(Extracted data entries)
┌──

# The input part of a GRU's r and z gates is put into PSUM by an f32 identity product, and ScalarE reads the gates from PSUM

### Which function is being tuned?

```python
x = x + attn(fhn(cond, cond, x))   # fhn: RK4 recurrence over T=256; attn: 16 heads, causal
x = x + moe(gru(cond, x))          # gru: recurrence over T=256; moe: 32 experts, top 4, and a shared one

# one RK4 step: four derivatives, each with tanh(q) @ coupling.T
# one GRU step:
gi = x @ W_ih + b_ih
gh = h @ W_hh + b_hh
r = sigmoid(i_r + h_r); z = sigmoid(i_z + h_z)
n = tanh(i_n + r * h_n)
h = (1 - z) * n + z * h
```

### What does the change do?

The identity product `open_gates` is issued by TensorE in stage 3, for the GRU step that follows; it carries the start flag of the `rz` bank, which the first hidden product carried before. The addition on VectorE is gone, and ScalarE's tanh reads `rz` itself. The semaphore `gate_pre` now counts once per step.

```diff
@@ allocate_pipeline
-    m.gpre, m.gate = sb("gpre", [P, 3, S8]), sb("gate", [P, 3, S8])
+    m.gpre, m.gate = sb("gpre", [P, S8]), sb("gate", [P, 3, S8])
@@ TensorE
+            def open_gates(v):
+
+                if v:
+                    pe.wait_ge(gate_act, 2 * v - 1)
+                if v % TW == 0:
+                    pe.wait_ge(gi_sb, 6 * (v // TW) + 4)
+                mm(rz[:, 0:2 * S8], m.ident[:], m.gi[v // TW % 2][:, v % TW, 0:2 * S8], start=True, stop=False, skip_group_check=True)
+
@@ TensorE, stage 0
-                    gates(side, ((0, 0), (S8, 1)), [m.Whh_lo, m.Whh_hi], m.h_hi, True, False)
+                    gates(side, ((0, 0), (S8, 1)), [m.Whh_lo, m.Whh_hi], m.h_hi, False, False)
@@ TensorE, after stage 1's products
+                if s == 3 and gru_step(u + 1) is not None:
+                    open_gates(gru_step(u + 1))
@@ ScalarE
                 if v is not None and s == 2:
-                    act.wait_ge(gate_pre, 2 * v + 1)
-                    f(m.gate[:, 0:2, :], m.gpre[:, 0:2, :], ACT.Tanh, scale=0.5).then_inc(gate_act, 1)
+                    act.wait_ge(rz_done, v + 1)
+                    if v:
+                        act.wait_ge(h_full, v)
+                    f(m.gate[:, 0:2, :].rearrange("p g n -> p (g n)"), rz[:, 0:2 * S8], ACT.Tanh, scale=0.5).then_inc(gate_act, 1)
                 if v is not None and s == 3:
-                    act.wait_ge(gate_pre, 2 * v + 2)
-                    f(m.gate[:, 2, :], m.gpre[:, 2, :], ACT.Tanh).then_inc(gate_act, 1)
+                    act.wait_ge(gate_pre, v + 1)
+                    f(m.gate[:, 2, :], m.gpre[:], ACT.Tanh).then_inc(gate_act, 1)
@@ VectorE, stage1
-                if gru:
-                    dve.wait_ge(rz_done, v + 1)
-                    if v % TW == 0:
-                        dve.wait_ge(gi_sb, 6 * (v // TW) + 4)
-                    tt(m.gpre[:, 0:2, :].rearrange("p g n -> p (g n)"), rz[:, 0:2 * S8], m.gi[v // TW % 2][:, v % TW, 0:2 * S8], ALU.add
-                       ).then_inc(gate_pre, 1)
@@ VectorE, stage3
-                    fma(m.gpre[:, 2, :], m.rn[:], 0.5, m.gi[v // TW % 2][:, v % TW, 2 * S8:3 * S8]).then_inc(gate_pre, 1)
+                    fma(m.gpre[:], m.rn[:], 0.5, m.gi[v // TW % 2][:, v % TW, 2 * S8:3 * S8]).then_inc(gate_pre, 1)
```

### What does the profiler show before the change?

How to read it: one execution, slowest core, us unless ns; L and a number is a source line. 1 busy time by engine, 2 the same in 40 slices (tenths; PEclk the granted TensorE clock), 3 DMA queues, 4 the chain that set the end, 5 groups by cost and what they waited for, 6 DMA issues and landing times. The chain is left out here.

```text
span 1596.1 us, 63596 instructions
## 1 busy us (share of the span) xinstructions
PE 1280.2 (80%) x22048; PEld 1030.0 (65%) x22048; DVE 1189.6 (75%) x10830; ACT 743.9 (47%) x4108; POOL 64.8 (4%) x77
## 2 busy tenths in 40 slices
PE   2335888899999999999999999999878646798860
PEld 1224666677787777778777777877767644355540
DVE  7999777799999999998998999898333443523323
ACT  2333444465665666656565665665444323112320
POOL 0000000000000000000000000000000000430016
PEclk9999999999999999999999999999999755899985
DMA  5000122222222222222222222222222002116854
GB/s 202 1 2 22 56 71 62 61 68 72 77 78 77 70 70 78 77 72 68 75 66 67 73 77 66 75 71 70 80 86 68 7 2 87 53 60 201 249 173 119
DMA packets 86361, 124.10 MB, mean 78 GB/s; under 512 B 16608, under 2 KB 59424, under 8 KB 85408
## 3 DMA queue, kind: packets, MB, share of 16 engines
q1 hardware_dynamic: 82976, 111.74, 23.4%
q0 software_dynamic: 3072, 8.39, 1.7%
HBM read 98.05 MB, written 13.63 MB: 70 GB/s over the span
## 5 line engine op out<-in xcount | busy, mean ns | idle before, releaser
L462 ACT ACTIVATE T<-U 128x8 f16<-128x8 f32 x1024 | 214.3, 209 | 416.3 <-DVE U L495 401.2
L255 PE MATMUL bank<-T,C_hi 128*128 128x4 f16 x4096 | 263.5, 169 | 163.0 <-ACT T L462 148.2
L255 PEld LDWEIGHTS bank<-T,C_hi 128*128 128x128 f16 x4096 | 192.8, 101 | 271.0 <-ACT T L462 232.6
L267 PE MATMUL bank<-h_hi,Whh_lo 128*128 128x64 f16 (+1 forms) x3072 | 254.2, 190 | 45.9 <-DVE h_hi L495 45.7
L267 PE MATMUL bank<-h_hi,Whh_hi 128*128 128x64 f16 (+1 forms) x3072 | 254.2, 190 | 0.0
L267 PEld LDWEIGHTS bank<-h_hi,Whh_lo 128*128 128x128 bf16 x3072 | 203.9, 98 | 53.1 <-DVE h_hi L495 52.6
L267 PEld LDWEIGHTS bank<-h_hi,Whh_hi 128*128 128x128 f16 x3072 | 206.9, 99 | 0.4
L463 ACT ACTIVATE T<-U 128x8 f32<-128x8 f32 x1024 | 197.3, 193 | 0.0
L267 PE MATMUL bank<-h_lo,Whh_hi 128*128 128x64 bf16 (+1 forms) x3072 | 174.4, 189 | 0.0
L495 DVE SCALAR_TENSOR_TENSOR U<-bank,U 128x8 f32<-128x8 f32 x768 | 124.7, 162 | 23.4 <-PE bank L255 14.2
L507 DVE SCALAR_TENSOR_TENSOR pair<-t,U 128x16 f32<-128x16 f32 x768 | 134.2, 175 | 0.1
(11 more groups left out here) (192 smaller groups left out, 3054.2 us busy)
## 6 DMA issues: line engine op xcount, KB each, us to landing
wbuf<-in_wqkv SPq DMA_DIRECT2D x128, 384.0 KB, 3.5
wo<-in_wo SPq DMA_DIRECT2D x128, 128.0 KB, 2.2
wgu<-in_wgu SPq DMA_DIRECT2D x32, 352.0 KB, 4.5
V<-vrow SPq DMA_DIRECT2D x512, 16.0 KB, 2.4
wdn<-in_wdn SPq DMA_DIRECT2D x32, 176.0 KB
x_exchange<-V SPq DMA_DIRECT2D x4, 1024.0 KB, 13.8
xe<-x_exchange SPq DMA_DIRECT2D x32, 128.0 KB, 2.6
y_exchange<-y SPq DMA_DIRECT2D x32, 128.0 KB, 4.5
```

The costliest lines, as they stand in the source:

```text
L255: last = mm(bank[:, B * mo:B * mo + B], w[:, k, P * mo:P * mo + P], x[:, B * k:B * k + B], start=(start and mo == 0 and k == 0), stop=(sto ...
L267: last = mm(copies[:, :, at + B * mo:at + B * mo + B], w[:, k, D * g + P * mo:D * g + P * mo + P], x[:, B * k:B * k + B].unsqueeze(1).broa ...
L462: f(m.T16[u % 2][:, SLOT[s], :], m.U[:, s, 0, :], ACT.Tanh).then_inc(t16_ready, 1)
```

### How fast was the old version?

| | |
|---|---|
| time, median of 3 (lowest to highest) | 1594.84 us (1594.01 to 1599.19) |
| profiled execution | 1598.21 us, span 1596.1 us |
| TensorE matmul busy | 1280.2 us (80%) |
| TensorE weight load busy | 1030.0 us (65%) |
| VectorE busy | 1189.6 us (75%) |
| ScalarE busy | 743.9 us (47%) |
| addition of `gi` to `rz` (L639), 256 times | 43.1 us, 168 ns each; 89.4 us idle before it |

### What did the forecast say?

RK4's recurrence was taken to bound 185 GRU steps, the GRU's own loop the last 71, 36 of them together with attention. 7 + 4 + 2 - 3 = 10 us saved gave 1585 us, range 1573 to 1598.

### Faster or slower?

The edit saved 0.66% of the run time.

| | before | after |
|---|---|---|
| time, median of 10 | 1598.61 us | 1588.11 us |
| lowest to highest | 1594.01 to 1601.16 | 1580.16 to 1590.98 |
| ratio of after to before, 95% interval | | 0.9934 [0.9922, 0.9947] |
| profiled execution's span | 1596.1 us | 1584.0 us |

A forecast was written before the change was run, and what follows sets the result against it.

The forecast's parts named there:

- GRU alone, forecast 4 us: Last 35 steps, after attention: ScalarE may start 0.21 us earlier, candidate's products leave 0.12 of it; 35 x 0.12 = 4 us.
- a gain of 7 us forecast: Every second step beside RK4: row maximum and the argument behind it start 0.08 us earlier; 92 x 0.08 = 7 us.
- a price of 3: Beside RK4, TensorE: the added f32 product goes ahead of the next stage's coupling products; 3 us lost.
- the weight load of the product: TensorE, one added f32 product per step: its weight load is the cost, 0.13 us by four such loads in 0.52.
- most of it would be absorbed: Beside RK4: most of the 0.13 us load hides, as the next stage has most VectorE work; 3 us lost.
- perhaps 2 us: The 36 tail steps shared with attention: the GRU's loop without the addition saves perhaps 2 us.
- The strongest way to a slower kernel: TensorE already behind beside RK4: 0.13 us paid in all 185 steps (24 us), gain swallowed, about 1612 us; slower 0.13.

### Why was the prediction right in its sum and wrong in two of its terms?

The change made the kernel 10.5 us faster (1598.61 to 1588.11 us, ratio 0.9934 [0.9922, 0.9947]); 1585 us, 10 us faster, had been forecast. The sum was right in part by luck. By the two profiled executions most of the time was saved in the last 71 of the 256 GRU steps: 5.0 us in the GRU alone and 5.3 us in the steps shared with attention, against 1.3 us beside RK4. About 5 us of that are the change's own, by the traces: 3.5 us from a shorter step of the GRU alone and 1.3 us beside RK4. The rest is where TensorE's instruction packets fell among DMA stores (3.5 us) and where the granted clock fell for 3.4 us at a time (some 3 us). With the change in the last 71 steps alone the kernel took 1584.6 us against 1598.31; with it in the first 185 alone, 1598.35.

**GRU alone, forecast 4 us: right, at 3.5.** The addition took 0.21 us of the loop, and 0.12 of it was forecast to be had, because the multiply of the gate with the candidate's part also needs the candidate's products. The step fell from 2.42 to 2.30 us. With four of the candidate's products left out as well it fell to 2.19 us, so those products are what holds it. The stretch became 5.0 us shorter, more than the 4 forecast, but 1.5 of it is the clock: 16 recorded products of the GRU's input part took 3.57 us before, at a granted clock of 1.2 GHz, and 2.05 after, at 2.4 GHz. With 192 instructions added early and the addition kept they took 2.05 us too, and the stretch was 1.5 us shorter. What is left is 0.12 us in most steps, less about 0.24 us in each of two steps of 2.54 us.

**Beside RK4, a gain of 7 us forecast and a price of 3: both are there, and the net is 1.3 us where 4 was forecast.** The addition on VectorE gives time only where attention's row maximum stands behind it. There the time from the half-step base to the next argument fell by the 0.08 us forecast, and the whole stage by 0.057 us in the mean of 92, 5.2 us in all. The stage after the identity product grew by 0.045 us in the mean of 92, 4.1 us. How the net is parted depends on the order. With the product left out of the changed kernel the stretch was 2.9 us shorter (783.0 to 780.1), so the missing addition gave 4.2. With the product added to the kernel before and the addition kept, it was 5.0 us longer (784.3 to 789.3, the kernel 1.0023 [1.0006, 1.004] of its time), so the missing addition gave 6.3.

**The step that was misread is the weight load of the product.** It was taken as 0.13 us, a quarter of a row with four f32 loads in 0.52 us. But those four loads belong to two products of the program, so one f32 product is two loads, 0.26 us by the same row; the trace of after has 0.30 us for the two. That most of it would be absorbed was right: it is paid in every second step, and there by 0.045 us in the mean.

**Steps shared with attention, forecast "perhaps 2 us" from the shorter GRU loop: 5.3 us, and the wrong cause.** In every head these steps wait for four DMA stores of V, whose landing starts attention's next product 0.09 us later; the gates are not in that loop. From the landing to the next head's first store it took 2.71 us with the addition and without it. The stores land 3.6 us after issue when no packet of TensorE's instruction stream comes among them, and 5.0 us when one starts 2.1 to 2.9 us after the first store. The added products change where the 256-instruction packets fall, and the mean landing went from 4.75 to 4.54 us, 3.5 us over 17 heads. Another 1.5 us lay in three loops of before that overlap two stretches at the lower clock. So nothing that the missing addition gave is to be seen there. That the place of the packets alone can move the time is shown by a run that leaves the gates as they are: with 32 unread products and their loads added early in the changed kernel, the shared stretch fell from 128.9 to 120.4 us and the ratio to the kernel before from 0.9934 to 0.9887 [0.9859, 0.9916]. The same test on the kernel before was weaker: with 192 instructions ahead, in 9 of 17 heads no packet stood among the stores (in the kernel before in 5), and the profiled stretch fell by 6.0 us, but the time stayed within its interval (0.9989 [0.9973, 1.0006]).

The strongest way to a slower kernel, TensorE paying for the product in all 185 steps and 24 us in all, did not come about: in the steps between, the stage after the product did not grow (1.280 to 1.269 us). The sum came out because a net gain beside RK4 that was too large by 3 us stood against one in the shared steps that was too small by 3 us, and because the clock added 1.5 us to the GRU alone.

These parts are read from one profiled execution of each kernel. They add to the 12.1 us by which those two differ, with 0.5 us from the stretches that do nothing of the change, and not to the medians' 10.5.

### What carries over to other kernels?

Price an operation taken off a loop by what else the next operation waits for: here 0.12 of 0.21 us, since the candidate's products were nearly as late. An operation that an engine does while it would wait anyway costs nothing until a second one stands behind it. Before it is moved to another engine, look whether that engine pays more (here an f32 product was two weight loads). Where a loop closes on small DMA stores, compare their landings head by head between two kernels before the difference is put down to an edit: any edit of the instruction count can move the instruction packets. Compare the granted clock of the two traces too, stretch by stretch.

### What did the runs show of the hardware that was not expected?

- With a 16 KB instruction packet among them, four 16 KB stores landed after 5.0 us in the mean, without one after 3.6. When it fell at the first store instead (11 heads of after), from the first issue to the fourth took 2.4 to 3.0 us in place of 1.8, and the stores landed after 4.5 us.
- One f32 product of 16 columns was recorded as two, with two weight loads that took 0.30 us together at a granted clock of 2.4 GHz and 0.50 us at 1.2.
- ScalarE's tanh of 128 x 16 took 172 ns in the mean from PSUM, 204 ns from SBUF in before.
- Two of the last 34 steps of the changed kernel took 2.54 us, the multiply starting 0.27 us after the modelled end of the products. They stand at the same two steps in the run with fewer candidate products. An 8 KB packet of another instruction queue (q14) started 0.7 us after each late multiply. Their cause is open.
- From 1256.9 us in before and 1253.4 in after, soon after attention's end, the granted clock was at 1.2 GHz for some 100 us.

└──

About this task:
Make a tally of the lines in this data that include the string "kernels", and answer with that tally alone.

Solved exercise:
2